Mario Paciolla ha cercato di frenare questa violenza mentre era al servizio delle Nazioni Unite. Il 15 luglio è stato trovato impiccato e con i polsi squarciati nella sua casa in San Vicente del Caguán. Causa della morte secondo il certificato di morte: "Violenza". La polizia locale afferma che si è trattato di un suicidio, ma molti osservatori ne dubitano: la nota giornalista investigativa colombiana Claudia Julieta Duque, che ha esaminato il caso, scrive su Twitter: "Mario non è morto, Mario è stato ucciso". Paciolla era un cittadino italiano. Pertanto, il caso è ora fonte di complicazioni internazionali.

Il silenzio dell'ONU

È da molti anni che in Colombia vengono uccise persone che si impegnano per la pace. Il numero di omicidi è tuttora in aumento e i killer restano quasi sempre impuniti. Ora, per la prima volta nella storia colombiana, un dipendente dell'ONU è stato ammazzato. Anche se le circostanze non sono ancora state chiarite, quest'episodio mostra ancora una volta quanto sia fragile il processo di pace in Colombia, specialmente alla luce del fatto che le Nazioni Unite non hanno rilasciato praticamente alcun commento sulla morte del loro dipendente. L'analista politico Giacomo Finzi afferma che il silenzio dell'ONU testimonia il suo "fallimento" nell'accompagnare il processo di pace.

 

Paciolla ha lavorato per la missione di verifica delle Nazioni Unite (UNVMC) nella regione Caguán. facente parte del dipartimento di Caquetá, dal 2018. Il mandato dell'UNVMC è di sovrintendere all'attuazione dell'accordo di pace del 2016 tra i guerriglieri FARC (Forze Armate Rivoluzionarie della Colombia) e il governo colombiano. Paciolla conosceva bene il territorio: in precedenza aveva lavorato come volontario per l'ONG Peace Brigades International (PBI) in Colombia per due anni. Ora le organizzazioni per le quali ha difeso gli attivisti per i diritti umani chiedono giustizia per lui.

 

Gli amici di Paciolla lo descrivono come un idealista. Sua madre Anna Motta lo definisce un "brillante viaggiatore del mondo". Il 33enne aveva trascorso con genitori e sorelle nella sua Napoli le festività natalizie ed era poi ripartito per la Colombia. Sarebbe dovuto ritornare in Italia il 20 luglio, data della partenza del suo volo da Bogotà verso l'Italia. Sembra che Paciolla avesse scelto di partire in questa data perchè temeva per la sua sicurezza. "Mario era calmo quando se ne andò", ha raccontato sua madre a "La Repubblica", ma dopo essere ritornato a San Vicente del Caguán, è entrato "in contatto con persone e circostanze che purtroppo non ha specificato", ed è stato "l'inizio della sua agonia".
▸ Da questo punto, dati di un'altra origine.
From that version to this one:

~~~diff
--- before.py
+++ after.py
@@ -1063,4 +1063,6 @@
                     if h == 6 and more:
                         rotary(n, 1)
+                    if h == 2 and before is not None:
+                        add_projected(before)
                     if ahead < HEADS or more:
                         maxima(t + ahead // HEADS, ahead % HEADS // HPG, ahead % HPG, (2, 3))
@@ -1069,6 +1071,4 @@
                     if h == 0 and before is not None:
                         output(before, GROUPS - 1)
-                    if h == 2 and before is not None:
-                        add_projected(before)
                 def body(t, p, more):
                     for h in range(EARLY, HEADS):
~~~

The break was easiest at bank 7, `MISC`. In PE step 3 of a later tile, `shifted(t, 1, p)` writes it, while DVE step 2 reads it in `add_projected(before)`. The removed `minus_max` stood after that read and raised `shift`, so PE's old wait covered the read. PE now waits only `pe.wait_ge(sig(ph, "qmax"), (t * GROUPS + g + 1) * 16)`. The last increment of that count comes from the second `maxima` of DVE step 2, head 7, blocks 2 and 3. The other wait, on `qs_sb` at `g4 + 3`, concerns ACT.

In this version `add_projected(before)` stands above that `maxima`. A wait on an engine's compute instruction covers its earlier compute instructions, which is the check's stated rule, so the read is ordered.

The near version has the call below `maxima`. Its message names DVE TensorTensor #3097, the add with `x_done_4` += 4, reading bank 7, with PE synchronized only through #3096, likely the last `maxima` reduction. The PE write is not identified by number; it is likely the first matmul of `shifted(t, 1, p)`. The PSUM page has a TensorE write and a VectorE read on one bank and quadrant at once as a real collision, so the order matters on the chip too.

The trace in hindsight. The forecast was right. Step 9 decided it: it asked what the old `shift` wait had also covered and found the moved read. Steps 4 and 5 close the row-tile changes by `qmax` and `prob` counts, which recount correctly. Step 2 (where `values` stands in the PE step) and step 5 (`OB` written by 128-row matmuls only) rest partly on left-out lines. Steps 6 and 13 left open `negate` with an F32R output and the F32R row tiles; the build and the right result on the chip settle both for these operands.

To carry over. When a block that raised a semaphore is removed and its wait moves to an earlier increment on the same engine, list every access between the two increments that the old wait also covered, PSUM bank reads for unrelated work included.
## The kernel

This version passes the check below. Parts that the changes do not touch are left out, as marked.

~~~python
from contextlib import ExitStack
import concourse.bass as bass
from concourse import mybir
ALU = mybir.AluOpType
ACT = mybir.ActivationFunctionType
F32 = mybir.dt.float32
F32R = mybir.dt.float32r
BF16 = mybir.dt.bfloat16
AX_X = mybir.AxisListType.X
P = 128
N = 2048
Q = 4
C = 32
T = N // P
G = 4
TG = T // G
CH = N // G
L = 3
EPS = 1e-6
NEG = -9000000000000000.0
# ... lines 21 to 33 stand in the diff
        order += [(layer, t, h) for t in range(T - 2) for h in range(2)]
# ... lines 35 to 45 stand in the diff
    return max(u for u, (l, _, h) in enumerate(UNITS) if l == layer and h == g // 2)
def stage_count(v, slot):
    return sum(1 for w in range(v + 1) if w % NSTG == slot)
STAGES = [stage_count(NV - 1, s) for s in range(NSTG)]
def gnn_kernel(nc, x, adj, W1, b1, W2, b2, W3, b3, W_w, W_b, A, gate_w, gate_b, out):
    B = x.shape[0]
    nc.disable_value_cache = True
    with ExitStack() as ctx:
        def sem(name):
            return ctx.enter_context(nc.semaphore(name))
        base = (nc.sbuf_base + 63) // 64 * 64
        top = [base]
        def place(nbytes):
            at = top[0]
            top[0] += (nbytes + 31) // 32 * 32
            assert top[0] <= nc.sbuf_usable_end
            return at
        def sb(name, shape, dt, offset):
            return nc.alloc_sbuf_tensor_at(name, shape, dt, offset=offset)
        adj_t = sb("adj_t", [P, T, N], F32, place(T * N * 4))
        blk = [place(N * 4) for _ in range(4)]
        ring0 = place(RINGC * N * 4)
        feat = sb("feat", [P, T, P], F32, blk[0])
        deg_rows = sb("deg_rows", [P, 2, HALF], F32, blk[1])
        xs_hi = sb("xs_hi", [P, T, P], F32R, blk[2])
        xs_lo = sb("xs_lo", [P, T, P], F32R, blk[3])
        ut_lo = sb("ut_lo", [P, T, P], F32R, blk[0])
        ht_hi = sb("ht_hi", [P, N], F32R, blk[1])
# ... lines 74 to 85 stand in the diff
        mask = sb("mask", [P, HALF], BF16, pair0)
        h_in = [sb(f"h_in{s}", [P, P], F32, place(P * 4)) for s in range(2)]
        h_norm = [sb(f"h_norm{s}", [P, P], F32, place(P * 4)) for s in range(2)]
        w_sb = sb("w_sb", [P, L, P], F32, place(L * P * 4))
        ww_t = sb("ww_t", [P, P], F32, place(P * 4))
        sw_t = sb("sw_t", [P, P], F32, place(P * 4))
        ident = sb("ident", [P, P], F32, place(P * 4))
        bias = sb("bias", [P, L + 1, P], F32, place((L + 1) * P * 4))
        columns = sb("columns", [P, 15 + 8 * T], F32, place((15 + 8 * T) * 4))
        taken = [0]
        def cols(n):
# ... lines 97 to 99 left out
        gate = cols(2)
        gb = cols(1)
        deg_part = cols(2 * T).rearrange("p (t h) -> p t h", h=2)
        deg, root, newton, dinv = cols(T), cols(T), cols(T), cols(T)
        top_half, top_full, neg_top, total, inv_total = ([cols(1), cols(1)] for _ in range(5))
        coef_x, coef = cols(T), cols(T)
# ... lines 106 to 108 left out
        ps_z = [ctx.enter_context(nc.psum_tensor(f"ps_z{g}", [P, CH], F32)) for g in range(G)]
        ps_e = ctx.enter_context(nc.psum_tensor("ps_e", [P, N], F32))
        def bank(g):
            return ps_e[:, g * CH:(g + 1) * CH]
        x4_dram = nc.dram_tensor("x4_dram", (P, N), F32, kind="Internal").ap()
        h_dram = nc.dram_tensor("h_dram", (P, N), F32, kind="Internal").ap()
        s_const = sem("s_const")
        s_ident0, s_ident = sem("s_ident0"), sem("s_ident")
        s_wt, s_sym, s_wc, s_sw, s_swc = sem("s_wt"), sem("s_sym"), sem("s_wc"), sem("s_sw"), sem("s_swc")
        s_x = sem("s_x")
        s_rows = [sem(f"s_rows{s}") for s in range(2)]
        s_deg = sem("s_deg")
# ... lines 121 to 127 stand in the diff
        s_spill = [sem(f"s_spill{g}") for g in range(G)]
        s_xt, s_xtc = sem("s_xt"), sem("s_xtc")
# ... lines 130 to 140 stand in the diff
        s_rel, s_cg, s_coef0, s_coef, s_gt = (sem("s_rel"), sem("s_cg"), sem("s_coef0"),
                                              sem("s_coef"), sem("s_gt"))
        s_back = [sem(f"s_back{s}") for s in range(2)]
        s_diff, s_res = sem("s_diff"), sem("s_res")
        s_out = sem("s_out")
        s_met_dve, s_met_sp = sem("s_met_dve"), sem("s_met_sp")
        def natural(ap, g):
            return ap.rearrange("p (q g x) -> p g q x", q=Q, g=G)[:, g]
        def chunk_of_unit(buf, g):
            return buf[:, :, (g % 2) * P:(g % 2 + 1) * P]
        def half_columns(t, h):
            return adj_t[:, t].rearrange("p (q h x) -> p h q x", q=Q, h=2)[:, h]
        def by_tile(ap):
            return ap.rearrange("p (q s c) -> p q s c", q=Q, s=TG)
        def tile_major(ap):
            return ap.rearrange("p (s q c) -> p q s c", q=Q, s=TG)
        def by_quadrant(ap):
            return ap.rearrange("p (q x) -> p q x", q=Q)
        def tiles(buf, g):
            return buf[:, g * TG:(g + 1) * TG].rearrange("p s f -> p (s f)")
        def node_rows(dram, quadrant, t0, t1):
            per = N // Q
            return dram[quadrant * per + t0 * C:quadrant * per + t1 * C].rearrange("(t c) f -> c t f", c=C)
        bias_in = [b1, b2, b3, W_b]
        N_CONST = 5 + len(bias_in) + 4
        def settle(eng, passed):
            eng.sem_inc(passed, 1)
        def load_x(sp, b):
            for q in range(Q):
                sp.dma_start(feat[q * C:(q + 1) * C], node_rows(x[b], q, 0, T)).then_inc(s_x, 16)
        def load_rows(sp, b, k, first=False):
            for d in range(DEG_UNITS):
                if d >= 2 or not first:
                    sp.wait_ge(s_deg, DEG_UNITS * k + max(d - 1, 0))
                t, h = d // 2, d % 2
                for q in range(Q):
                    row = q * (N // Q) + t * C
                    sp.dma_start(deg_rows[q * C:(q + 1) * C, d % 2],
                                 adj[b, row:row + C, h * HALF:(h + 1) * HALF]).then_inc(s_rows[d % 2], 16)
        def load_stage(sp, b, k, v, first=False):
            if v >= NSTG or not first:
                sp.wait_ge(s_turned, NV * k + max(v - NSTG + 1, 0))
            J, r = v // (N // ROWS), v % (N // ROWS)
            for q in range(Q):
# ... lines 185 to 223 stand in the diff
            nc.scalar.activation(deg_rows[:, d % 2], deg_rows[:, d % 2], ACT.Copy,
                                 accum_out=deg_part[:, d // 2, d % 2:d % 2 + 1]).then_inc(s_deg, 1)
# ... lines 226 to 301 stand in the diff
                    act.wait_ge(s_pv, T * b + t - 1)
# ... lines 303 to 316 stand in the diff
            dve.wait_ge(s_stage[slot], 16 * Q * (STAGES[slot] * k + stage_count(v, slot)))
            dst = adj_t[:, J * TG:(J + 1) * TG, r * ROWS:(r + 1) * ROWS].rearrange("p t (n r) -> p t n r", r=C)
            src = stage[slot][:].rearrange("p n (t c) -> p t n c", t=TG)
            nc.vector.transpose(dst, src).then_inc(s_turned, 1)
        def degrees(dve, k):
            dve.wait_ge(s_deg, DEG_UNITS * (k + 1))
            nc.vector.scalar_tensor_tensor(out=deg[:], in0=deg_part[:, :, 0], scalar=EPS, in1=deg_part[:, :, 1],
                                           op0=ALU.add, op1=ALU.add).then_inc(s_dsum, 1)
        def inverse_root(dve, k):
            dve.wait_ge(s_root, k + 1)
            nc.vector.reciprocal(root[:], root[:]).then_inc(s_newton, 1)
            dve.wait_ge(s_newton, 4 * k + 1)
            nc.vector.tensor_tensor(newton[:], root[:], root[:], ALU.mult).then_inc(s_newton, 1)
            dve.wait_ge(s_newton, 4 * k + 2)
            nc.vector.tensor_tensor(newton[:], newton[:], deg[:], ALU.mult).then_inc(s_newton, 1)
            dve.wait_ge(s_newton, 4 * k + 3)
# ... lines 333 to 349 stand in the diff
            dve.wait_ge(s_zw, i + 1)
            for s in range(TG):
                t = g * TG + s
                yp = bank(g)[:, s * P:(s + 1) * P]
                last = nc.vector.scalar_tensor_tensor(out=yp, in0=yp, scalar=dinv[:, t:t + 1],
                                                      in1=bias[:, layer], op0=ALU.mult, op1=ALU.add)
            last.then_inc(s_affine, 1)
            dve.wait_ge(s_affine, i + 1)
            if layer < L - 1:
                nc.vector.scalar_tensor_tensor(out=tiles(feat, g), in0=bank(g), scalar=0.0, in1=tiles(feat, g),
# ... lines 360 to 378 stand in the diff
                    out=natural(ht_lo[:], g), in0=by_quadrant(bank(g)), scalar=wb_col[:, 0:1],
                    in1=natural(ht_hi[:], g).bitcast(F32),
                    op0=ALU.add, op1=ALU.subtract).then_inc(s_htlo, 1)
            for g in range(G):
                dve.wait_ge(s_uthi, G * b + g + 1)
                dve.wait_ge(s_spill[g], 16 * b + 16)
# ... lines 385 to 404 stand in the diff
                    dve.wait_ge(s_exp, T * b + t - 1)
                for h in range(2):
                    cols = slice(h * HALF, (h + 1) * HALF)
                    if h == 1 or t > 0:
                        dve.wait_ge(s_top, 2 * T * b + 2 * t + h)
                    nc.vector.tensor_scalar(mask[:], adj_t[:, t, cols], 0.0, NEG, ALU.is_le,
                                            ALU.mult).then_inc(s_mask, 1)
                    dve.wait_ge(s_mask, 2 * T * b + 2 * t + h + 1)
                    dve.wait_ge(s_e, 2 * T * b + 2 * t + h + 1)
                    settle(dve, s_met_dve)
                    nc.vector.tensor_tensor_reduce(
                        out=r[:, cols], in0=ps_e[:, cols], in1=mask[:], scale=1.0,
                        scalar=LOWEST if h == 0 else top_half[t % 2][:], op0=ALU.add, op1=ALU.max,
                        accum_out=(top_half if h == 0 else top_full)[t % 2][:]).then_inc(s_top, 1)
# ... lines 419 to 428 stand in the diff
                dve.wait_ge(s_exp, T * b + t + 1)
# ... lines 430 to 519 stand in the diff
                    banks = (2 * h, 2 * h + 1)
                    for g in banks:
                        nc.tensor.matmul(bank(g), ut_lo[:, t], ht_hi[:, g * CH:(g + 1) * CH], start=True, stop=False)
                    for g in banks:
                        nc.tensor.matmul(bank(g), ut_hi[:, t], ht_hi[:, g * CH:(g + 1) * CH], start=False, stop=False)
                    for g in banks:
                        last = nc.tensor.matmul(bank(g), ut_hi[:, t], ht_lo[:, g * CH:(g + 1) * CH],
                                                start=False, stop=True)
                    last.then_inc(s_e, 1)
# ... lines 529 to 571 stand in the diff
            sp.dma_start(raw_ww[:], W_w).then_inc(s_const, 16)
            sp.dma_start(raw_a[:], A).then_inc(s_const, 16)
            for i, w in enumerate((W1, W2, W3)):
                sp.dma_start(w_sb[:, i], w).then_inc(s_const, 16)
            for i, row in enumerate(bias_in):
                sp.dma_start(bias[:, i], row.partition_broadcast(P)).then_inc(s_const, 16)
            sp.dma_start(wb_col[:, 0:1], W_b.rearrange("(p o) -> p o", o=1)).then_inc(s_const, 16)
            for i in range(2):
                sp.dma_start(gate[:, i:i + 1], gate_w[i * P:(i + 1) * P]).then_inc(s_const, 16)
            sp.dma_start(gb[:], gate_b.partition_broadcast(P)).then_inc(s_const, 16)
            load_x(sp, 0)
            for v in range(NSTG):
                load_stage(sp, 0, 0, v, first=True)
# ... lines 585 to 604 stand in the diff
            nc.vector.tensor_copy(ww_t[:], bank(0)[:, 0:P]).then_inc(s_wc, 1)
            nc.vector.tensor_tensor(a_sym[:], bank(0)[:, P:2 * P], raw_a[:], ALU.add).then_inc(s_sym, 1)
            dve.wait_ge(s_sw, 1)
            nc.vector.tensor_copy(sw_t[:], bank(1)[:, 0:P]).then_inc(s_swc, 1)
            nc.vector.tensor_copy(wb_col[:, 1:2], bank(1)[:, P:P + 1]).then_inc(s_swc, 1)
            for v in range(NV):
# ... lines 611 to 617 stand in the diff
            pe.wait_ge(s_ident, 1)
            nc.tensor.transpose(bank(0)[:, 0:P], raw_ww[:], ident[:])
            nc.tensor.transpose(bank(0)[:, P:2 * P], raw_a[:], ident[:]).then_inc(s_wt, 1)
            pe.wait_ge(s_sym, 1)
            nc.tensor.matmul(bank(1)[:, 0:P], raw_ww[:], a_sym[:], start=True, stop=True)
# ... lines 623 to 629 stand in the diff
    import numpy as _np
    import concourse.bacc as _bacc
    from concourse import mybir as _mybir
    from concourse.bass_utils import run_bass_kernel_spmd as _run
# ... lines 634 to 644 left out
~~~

Motta ha riferito al giornale che suo figlio dal 10 luglio è entrato in uno stato di grande agitazione. In diverse conversazioni su Skype sembrava molto teso e disse che aveva molta paura. Quando, pochi giorni prima della sua morte, Mario la informò che era riuscito a prenotare uno dei pochi biglietti disponibili per un volo di ritorno umanitario, Motta si sentì sollevata. Il 15 luglio Paciolla sarebbe dovuto partire per il suo lungo e, a causa delle restrizioni causate dalla pandemia, faticoso viaggio verso Bogotá ed attendere lì la partenza del suo volo verso l'Italia programmato per il 20 luglio. Il 15 luglio, invece, è stato il giorno della sua morte.

 

La casa in cui viveva a San Vicente si trova a pochi isolati dalla stazione di polizia. Osservando le foto dell'abitazione, si può notare che si tratta di un semplice edificio a due piani con una facciata bianca e finestre decorative con sbarre. Non ci sono altre costruzioni ai lati dell'edificio e la veranda si estende fino alla strada.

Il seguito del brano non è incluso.